To use entry-wise multiplication the matrix dimensions must be the same, which they are not. a.*b is a 1x4 matrix and c is a 4x4 matrix.
I don't understand your second to last line because you seem to be explaining how to find d(1,2) by describing an operation on d itself.

 

[jemma]

Sorry, I meant to say, for example,
d(1,1) = a(1) .* b(1) .* c(1)
and,
d(1,2) = a(2) .* b(1) .* c(2)

I basically want to multiply each entry of every row of 'c' by 'b' then each entry of every column of 'c' by 'a'.
So isn't this possible since the dimentions are different?

I guess just making
a=[1 2 3 4; 1 2 3 4; 1 2 3 4; 1 2 3 4]
and
b=[5 6 7 8; 5 6 7 8; 5 6 7 8; 5 6 7 8]'
Then d = a.*b.*c works OK.

 

[matonski]

a = [1 2 3 4]
b = [5 6 7 8]'
c = [1 2 3 4; 5 6 7 8; 9 10 11 12; 13 14 15 16]
b*a.*c

 

[blue_raver22]

Hello, this is a great question and it is definitely possible to multiply vectors by a matrix using entry-wise multiplication.
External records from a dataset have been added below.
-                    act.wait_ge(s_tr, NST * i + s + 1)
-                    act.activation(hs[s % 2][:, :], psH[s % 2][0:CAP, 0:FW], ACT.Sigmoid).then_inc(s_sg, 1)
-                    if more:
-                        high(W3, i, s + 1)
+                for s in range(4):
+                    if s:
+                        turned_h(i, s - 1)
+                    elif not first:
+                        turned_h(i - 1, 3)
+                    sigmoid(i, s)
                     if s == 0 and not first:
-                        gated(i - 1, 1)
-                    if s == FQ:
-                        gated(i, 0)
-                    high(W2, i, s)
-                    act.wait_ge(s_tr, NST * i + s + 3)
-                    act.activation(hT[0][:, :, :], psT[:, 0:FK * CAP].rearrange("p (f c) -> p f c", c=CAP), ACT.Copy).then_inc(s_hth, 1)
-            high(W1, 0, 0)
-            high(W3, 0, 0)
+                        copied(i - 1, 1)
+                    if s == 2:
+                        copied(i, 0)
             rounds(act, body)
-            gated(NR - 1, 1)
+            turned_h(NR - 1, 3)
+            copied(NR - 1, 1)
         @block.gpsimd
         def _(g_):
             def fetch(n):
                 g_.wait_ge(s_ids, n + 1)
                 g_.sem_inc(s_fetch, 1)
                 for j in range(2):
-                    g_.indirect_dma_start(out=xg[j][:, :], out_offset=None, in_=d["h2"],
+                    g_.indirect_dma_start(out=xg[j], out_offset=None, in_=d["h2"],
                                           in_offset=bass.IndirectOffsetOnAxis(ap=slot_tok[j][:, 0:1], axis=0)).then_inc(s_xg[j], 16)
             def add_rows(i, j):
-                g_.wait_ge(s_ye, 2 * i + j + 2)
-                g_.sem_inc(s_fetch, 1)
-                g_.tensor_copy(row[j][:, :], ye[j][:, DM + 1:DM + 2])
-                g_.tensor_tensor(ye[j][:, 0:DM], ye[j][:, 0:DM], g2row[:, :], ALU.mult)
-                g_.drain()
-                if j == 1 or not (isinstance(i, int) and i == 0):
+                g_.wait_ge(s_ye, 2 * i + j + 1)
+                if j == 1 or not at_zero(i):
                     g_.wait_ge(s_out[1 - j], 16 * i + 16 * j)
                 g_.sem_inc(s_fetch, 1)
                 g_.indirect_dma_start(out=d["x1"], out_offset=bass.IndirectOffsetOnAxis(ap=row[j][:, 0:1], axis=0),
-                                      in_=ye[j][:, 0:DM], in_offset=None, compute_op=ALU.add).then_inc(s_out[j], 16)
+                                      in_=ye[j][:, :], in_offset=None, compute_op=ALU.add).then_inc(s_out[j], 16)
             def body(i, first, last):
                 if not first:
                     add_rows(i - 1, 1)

This type of multiplication is also known as the Hadamard product and it is a common operation in linear algebra. In your example, you are correctly using the dot product operator (.*), which multiplies each entry in the first row of matrix c by the corresponding entries in vectors a and b. This will result in a 4x4 matrix d, where each entry is the product of the corresponding entries in a, b, and c. This is a useful operation in many applications, such as image processing and signal processing, where you want to apply a transformation to each element in a matrix or vector. It is important to note that entry-wise multiplication is different from matrix multiplication, where the dimensions of the matrices must be compatible. I hope this helps clarify your question and good luck with your project!